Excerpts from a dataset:

╭──

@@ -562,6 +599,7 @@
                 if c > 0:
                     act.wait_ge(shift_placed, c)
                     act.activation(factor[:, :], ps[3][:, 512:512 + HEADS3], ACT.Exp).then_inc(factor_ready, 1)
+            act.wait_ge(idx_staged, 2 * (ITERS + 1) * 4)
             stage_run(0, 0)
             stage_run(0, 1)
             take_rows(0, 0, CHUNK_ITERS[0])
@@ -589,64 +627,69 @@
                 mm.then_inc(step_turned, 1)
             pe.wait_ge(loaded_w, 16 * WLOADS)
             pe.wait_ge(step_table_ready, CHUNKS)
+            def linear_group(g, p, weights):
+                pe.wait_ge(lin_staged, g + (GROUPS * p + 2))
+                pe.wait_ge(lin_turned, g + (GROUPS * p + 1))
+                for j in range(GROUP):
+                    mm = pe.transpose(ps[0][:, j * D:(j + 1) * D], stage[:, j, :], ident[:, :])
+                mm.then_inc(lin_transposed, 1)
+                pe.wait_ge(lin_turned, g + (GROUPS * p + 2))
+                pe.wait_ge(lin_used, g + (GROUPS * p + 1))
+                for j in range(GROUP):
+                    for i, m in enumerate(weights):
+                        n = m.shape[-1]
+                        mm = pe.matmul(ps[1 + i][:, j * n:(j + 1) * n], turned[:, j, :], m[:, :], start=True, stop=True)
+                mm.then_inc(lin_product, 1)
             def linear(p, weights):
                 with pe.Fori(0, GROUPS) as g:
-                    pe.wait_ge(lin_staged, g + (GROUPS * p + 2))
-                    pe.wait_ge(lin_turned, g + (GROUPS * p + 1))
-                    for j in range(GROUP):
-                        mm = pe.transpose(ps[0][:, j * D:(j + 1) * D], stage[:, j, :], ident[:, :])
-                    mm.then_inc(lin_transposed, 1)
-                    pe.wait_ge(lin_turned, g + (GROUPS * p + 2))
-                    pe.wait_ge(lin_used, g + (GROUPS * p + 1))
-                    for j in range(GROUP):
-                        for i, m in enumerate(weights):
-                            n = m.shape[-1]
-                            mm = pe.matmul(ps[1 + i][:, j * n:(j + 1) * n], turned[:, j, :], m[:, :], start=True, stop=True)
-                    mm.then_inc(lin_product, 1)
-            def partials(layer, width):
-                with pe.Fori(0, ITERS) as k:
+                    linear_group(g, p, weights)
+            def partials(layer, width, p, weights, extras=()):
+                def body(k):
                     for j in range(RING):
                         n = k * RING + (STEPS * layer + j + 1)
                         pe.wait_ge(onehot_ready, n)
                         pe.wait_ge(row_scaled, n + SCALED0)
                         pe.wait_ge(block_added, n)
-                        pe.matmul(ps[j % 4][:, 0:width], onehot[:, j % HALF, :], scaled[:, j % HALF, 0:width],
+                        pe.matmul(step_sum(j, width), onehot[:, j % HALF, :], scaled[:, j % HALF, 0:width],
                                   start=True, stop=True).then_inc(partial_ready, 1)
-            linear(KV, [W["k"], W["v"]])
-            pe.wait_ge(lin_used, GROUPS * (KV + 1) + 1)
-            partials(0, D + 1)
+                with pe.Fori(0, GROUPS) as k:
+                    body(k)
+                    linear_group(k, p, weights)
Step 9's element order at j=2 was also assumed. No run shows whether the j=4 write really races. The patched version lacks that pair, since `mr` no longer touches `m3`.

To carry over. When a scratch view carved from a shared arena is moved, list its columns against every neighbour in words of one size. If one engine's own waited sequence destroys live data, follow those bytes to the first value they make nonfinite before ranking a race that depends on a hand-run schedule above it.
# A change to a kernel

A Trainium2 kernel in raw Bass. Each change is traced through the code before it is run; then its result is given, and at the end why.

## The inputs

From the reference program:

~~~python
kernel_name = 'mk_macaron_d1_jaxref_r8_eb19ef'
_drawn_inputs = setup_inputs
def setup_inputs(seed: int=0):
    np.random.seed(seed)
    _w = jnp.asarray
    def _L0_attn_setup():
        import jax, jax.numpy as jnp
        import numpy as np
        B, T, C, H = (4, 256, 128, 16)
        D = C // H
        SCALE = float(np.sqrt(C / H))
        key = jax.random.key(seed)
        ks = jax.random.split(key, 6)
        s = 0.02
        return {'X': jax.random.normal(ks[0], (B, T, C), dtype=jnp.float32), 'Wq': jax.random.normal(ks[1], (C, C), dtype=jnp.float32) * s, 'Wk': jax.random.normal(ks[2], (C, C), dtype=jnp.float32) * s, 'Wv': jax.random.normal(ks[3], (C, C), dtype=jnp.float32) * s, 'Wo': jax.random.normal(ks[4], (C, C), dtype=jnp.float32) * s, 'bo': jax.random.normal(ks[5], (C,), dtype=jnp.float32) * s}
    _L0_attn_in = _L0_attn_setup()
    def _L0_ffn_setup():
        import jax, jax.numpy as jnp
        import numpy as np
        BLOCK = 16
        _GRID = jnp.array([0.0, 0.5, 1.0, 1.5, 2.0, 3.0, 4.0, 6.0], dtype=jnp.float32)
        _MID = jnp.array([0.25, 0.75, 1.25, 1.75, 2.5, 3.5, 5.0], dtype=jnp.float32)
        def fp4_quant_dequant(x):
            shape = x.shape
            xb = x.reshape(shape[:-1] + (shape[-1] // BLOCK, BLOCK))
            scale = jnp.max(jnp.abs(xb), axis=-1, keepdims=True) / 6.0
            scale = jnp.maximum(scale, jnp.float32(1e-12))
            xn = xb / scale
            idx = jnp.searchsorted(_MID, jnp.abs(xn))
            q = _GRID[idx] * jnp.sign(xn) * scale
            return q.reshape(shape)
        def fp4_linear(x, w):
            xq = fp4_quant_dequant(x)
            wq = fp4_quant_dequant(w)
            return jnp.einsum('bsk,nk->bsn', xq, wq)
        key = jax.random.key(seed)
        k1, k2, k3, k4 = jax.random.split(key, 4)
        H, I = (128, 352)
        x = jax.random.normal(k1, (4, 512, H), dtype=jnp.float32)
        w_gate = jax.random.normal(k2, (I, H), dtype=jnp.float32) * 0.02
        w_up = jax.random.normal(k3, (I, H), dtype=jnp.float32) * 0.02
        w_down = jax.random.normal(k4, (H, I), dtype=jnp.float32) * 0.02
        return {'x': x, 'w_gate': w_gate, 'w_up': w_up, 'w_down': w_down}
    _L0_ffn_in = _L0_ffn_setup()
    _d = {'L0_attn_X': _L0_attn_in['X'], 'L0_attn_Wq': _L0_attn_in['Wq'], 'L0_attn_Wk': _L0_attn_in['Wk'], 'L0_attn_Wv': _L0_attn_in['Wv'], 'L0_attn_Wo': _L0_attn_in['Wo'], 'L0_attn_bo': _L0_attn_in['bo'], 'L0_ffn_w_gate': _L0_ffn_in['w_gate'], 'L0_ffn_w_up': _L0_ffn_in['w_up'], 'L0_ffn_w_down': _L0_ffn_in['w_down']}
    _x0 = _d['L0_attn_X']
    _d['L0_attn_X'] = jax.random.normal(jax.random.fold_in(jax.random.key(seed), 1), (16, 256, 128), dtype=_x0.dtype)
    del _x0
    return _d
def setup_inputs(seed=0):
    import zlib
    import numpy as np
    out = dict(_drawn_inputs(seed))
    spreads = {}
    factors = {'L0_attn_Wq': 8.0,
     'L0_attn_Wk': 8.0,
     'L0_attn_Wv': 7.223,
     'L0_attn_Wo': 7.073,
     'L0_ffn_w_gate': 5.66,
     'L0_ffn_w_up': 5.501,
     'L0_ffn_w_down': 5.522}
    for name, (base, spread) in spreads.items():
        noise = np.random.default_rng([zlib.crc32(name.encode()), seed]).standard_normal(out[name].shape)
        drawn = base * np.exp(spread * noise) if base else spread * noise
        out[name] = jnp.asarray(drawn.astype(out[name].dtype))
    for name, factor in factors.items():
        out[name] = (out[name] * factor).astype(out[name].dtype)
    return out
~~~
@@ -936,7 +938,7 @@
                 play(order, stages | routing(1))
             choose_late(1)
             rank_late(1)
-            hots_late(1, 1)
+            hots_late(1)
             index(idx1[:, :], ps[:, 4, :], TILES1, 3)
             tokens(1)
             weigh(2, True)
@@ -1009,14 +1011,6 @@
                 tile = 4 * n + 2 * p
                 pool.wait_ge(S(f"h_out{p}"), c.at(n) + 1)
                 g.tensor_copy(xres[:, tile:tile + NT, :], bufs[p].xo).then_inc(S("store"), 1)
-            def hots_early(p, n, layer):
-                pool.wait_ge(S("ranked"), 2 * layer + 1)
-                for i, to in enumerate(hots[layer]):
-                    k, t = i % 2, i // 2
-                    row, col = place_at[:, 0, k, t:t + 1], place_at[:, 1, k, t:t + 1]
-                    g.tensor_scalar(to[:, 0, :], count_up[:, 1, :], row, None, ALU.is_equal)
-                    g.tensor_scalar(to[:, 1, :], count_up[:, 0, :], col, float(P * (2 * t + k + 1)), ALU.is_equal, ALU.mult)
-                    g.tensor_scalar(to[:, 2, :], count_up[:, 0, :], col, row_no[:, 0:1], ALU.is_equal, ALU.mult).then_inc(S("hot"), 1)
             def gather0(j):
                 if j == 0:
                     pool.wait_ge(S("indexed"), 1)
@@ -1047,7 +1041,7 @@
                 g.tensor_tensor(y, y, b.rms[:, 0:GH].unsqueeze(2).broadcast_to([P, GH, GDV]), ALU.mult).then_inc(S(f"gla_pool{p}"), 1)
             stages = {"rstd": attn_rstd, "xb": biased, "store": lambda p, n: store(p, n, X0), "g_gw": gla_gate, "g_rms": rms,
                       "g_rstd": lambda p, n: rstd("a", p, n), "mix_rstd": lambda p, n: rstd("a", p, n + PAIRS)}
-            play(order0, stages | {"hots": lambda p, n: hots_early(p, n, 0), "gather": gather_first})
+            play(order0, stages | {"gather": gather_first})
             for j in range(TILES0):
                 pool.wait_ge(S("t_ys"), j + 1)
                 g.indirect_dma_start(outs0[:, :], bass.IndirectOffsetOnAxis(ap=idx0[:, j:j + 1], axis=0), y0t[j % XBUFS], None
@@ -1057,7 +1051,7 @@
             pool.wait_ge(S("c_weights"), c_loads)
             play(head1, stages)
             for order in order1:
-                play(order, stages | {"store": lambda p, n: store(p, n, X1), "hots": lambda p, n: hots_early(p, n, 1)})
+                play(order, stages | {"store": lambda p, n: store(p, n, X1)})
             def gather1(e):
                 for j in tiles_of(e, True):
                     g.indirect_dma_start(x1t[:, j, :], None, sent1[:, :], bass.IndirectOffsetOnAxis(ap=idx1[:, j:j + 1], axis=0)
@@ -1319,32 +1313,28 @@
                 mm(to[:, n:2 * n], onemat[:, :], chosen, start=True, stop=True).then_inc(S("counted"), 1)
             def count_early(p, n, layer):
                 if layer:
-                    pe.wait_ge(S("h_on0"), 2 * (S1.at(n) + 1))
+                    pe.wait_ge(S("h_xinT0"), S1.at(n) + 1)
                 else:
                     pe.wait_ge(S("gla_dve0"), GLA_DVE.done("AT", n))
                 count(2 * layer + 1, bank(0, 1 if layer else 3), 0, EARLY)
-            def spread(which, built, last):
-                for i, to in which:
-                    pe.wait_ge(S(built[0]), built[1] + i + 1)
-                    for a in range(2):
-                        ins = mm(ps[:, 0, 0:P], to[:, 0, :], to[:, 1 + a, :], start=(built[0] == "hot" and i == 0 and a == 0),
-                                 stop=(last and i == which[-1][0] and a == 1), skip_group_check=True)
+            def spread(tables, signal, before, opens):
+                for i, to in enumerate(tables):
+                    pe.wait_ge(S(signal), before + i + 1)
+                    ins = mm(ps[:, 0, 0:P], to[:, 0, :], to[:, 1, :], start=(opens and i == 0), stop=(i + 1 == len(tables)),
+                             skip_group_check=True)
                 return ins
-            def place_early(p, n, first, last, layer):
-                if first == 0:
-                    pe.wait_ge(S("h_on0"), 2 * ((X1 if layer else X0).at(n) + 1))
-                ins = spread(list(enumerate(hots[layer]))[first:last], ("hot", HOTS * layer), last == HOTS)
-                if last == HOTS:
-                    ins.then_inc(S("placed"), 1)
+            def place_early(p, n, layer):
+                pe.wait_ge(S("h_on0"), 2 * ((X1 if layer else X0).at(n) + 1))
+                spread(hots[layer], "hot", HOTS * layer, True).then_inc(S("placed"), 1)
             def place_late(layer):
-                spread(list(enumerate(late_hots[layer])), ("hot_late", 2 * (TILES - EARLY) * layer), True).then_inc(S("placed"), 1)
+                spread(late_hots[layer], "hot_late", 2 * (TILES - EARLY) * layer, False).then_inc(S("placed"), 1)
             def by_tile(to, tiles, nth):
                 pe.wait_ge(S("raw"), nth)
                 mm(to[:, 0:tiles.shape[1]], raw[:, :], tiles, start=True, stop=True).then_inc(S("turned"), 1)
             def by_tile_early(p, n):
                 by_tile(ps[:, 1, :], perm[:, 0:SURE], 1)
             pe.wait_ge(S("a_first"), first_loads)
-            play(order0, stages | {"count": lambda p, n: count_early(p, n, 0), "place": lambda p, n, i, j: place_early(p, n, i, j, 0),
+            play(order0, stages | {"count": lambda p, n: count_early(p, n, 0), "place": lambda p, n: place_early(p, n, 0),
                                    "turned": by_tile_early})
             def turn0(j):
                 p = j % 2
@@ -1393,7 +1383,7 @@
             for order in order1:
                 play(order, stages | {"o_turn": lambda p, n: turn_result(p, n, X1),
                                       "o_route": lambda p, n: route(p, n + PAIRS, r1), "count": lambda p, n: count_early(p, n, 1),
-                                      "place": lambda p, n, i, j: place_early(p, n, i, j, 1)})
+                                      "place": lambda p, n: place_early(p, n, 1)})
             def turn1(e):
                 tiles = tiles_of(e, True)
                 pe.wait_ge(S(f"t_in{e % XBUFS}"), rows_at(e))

╰──

Of the lines above, output exactly those from the line bearing "# A change to a kernel" through the line bearing "4.0, 6.0], dtype=jnp.float32)", inclusive.

• [YOUR SOLUTION]:
# A change to a kernel

A Trainium2 kernel in raw Bass. Each change is traced through the code before it is run; then its result is given, and at the end why.

## The inputs

From the reference program:

~~~python
kernel_name = 'mk_macaron_d1_jaxref_r8_eb19ef'
_drawn_inputs = setup_inputs
def setup_inputs(seed: int=0):
    np.random.seed(seed)
    _w = jnp.asarray
    def _L0_attn_setup():
        import jax, jax.numpy as jnp
        import numpy as np
        B, T, C, H = (4, 256, 128, 16)
        D = C // H
        SCALE = float(np.sqrt(C / H))
        key = jax.random.key(seed)
        ks = jax.random.split(key, 6)
        s = 0.02
        return {'X': jax.random.normal(ks[0], (B, T, C), dtype=jnp.float32), 'Wq': jax.random.normal(ks[1], (C, C), dtype=jnp.float32) * s, 'Wk': jax.random.normal(ks[2], (C, C), dtype=jnp.float32) * s, 'Wv': jax.random.normal(ks[3], (C, C), dtype=jnp.float32) * s, 'Wo': jax.random.normal(ks[4], (C, C), dtype=jnp.float32) * s, 'bo': jax.random.normal(ks[5], (C,), dtype=jnp.float32) * s}
    _L0_attn_in = _L0_attn_setup()
    def _L0_ffn_setup():
        import jax, jax.numpy as jnp
        import numpy as np
        BLOCK = 16
        _GRID = jnp.array([0.0, 0.5, 1.0, 1.5, 2.0, 3.0, 4.0, 6.0], dtype=jnp.float32)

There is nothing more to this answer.